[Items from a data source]
________

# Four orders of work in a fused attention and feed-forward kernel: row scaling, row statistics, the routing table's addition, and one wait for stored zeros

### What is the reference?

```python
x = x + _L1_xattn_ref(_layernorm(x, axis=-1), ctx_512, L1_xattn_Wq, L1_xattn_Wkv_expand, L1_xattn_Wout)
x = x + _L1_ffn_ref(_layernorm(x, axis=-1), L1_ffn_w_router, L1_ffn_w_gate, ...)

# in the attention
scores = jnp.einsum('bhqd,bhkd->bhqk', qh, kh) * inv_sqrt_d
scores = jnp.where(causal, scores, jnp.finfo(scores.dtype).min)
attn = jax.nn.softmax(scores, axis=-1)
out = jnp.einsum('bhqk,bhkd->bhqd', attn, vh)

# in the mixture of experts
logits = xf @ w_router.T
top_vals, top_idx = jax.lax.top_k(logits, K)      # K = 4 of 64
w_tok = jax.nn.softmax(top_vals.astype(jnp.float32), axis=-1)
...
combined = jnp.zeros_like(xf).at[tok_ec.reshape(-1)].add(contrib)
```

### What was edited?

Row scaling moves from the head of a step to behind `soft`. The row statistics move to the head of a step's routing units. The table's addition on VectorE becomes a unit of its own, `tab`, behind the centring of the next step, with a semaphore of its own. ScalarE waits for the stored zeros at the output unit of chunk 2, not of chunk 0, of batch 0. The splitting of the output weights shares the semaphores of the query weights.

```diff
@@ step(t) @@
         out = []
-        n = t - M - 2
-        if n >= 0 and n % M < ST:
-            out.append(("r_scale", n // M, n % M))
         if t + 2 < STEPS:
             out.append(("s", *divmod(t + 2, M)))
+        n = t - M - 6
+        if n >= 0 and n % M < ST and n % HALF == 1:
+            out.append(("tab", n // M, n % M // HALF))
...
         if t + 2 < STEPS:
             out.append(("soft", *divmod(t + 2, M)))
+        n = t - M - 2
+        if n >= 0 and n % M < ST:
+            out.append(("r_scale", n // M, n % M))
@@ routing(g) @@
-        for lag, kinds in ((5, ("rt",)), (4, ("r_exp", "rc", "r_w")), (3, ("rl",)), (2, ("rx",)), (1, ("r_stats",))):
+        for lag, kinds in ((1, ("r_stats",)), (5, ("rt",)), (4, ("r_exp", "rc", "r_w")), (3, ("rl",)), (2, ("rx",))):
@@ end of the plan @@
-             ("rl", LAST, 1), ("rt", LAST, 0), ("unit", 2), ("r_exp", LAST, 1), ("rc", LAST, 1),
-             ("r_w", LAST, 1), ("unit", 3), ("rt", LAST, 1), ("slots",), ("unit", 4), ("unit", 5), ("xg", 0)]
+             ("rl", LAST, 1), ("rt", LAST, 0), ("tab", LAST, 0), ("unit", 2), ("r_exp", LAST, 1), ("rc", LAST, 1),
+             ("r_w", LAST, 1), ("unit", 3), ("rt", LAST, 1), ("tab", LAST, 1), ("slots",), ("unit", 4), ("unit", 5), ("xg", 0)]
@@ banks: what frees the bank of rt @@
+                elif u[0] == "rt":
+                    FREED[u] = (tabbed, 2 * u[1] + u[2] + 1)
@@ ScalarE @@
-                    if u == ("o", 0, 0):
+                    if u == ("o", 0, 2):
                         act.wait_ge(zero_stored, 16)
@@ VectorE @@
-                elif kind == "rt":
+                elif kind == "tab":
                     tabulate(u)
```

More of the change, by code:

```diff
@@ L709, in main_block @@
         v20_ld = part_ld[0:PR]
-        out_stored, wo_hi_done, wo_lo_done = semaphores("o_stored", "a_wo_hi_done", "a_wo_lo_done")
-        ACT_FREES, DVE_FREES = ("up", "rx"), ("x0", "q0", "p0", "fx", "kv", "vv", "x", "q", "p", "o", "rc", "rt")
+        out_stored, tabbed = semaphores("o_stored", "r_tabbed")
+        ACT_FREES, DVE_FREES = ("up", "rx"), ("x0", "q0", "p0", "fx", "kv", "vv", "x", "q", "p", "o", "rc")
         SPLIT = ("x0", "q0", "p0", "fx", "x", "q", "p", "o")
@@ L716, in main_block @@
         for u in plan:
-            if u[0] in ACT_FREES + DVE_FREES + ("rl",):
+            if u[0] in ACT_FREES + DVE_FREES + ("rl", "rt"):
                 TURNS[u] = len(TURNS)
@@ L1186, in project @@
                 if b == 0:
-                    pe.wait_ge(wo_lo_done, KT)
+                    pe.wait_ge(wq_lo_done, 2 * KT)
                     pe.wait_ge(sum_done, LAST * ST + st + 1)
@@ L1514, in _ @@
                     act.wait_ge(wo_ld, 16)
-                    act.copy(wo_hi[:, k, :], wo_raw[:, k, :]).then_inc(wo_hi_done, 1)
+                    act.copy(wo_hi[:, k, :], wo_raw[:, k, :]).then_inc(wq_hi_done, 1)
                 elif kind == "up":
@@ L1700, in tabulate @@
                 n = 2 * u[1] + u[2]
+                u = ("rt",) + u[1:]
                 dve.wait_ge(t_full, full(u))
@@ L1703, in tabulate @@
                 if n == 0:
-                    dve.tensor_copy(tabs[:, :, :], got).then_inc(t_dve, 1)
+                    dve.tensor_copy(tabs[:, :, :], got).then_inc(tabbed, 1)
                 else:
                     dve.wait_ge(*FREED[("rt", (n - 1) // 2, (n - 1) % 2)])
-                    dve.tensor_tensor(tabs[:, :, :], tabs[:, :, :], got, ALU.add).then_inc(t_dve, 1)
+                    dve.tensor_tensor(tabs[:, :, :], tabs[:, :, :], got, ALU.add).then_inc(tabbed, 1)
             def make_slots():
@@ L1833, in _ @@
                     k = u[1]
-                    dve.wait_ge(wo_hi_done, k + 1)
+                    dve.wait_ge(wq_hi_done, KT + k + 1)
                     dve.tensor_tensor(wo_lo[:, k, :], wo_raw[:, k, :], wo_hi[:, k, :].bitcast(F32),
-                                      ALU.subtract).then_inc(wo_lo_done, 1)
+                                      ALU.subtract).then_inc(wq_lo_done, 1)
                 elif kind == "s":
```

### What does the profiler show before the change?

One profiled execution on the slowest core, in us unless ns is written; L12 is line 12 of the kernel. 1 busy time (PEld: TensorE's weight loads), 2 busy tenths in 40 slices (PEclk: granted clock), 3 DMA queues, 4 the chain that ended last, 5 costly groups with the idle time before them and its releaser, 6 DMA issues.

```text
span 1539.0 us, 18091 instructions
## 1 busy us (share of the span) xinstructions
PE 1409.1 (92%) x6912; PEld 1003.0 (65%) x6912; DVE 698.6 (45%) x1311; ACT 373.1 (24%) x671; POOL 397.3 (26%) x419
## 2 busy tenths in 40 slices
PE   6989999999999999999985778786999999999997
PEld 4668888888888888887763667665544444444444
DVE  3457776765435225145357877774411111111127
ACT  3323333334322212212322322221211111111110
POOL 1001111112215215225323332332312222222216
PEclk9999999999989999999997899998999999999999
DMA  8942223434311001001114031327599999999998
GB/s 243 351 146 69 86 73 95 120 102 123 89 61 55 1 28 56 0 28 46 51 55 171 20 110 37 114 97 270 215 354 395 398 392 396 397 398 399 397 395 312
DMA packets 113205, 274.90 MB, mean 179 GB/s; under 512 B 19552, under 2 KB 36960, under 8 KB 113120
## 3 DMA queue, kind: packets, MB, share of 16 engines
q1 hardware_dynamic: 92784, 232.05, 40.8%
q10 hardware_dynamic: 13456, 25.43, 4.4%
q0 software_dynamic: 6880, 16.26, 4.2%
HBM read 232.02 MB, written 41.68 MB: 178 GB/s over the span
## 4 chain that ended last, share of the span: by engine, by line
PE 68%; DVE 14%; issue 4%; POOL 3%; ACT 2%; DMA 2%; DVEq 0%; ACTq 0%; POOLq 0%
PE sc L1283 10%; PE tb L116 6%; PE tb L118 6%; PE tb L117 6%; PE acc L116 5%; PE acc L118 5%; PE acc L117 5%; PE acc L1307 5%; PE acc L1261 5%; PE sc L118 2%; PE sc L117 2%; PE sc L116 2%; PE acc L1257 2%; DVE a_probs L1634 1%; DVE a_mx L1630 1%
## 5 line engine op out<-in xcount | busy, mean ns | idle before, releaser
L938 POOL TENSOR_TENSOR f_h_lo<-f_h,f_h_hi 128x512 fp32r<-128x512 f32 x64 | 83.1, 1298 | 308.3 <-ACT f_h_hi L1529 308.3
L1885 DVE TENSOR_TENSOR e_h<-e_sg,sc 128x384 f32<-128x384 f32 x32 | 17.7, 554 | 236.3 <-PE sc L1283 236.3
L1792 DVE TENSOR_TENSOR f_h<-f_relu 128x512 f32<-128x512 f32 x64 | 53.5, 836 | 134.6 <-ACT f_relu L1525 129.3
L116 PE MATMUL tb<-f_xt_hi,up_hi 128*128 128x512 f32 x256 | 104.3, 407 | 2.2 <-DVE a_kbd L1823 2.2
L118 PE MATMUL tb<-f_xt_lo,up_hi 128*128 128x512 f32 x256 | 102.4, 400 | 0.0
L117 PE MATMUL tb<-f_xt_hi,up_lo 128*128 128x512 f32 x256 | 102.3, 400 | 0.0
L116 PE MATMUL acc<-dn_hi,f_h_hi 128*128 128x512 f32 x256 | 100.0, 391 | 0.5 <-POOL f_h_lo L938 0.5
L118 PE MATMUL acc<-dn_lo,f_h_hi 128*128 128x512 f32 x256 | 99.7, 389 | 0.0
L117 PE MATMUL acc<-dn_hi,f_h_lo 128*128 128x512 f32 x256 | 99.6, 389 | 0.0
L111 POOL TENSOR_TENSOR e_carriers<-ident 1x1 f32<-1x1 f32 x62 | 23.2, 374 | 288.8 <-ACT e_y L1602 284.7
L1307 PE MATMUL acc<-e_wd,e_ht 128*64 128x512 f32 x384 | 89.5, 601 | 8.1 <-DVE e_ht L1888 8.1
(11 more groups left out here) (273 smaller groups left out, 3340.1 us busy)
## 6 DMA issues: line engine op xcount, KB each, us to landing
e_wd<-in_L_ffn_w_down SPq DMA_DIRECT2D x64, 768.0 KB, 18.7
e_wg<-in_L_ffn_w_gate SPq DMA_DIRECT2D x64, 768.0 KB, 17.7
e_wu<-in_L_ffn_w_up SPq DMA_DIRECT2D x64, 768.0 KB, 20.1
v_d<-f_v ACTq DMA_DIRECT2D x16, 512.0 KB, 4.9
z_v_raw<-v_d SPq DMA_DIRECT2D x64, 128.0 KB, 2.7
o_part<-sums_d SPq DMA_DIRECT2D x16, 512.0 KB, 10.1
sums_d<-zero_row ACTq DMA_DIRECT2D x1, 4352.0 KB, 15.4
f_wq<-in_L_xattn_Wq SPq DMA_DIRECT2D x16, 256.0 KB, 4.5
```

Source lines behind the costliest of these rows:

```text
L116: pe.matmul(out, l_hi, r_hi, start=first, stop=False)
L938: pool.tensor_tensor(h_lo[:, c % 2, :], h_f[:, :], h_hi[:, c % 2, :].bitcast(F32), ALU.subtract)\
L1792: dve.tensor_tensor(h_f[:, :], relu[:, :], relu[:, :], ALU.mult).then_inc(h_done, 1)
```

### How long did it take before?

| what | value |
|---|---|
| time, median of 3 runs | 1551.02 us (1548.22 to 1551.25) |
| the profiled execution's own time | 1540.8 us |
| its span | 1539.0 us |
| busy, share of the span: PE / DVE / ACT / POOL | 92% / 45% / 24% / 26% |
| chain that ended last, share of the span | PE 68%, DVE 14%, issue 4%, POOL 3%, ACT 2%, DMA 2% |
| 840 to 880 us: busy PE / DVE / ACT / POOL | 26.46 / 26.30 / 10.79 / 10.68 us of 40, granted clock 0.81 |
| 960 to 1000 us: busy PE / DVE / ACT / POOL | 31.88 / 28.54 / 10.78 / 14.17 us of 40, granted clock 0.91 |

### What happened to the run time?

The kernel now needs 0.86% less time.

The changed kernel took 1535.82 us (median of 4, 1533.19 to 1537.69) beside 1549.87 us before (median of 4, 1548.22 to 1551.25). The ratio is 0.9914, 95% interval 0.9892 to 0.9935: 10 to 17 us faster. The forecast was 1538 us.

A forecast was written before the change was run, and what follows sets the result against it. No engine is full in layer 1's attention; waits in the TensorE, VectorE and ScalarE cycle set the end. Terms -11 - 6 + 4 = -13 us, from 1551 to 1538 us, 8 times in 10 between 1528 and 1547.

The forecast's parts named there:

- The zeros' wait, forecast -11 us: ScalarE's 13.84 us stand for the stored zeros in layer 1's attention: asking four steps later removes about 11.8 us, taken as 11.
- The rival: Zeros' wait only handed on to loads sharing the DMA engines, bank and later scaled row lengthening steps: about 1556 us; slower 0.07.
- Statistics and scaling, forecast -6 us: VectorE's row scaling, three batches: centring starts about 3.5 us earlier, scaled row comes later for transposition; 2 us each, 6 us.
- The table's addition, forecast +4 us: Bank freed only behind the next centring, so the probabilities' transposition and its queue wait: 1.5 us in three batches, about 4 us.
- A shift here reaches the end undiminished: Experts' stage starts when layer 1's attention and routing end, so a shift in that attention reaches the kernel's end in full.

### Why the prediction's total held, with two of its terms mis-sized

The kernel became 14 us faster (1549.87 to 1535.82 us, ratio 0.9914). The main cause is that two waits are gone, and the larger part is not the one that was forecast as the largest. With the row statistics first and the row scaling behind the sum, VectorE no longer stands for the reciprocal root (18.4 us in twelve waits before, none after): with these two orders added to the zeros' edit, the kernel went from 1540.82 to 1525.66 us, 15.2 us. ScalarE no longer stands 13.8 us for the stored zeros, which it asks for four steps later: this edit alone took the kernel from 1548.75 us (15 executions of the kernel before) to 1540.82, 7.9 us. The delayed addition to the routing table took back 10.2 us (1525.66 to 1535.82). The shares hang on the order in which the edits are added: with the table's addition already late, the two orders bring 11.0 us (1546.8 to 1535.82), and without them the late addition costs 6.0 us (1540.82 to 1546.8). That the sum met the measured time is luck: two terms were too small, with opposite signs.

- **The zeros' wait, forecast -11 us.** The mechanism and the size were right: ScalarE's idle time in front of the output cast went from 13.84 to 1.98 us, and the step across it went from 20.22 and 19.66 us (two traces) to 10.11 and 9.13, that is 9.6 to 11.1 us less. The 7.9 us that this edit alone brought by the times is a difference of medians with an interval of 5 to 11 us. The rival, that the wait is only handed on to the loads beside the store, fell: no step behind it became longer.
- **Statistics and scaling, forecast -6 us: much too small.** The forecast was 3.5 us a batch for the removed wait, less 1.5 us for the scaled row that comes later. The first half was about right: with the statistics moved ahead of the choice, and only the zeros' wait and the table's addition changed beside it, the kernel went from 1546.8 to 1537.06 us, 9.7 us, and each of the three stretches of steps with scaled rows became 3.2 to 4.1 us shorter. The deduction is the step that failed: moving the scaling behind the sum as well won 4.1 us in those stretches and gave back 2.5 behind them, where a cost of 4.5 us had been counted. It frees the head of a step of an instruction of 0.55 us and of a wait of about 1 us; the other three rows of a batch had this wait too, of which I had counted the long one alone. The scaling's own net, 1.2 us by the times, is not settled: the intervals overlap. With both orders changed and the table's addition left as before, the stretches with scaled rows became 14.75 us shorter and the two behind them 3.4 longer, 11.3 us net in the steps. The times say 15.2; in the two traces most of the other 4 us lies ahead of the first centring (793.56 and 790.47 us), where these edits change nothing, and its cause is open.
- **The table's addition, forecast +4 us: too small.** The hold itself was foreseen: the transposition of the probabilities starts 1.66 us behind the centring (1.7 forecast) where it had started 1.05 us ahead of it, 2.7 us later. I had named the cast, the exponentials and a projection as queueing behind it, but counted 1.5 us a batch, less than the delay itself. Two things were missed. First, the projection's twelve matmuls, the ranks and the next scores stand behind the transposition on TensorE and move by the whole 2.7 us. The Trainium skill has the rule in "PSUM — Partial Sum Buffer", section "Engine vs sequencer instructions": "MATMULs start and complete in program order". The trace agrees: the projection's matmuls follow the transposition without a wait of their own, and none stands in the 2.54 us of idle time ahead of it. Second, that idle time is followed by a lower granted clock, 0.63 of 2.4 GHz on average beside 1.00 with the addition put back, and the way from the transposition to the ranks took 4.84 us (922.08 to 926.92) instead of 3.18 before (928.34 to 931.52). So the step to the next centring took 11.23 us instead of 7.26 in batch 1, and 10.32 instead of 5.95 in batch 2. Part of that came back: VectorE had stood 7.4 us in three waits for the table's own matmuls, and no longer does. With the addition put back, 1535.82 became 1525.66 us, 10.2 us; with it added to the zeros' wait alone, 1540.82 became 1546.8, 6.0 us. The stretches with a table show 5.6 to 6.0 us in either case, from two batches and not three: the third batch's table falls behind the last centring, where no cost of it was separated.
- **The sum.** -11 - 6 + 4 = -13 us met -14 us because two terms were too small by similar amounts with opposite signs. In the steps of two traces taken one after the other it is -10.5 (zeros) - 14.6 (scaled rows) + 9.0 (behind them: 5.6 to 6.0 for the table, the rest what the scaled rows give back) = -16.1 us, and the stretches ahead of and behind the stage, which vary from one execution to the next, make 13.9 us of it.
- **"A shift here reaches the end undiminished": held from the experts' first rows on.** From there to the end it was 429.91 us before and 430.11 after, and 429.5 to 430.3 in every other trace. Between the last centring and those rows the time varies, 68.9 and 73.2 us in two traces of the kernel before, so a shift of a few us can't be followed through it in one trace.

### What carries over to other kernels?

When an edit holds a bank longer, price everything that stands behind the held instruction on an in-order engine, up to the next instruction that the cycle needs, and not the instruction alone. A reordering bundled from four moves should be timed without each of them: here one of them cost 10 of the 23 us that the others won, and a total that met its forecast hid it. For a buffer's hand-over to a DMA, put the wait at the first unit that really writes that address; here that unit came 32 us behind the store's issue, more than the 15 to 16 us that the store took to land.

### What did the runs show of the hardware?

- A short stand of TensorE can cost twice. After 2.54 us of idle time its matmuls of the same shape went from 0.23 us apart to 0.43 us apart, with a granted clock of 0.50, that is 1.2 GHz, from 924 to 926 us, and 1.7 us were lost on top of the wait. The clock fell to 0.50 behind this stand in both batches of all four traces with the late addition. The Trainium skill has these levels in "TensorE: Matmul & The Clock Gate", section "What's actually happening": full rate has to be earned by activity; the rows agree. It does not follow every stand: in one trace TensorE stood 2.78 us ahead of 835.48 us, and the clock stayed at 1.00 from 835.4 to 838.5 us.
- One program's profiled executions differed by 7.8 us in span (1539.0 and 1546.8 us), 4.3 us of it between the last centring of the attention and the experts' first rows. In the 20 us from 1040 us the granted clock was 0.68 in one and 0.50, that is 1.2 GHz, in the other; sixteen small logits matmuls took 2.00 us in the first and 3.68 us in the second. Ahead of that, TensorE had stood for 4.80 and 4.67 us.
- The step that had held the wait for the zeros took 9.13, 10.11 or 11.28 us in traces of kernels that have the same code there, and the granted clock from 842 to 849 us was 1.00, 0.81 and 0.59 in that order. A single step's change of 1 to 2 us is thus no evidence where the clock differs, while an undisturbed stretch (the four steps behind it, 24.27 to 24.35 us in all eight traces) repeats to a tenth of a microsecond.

________

Of the lines in the data, report each one containing the string "tabulate".

                     tabulate(u)
@@ L1700, in tabulate @@
@@ L1703, in tabulate @@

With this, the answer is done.